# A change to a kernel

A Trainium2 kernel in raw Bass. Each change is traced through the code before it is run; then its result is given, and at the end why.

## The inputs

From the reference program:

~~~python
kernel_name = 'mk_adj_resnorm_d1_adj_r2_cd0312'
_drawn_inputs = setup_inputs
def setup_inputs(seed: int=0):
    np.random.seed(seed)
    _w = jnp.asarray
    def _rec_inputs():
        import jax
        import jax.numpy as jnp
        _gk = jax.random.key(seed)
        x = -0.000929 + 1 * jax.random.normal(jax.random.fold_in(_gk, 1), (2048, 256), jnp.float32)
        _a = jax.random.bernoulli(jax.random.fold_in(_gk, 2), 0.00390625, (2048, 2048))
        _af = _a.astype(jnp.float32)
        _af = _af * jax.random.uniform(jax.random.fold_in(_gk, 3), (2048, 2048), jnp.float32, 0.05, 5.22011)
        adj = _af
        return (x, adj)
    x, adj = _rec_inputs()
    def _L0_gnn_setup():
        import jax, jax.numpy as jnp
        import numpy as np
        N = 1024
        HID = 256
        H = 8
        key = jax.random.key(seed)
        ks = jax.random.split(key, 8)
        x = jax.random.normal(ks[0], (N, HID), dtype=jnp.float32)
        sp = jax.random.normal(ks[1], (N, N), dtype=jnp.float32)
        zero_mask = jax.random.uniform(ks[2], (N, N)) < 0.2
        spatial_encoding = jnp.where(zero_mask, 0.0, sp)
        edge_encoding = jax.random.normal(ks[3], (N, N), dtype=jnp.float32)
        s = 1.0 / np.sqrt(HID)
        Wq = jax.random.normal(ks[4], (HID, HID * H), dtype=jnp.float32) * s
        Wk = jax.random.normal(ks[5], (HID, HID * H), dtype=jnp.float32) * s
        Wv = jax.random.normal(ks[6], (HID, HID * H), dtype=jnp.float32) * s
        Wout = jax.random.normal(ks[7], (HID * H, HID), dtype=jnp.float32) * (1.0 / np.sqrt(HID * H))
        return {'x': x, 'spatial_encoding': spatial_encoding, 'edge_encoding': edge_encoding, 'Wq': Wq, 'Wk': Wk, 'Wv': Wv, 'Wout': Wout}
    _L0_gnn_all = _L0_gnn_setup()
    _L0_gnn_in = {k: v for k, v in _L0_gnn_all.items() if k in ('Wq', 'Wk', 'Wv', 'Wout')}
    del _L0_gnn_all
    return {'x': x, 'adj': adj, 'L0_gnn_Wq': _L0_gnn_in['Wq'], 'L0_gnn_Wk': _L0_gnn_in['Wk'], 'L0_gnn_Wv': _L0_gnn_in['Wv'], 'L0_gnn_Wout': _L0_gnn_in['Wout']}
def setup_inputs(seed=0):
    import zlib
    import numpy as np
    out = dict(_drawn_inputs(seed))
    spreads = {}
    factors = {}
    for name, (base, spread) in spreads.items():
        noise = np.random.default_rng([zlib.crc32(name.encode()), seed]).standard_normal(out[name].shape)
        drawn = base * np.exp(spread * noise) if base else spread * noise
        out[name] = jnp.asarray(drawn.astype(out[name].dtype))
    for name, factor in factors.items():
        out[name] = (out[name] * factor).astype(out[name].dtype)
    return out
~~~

####

Assigned task
Pull out all lines from the entries above in which the word "uniform" appears.

Exercise result
        _af = _af * jax.random.uniform(jax.random.fold_in(_gk, 3), (2048, 2048), jnp.float32, 0.05, 5.22011)
        zero_mask = jax.random.uniform(ks[2], (N, N)) < 0.2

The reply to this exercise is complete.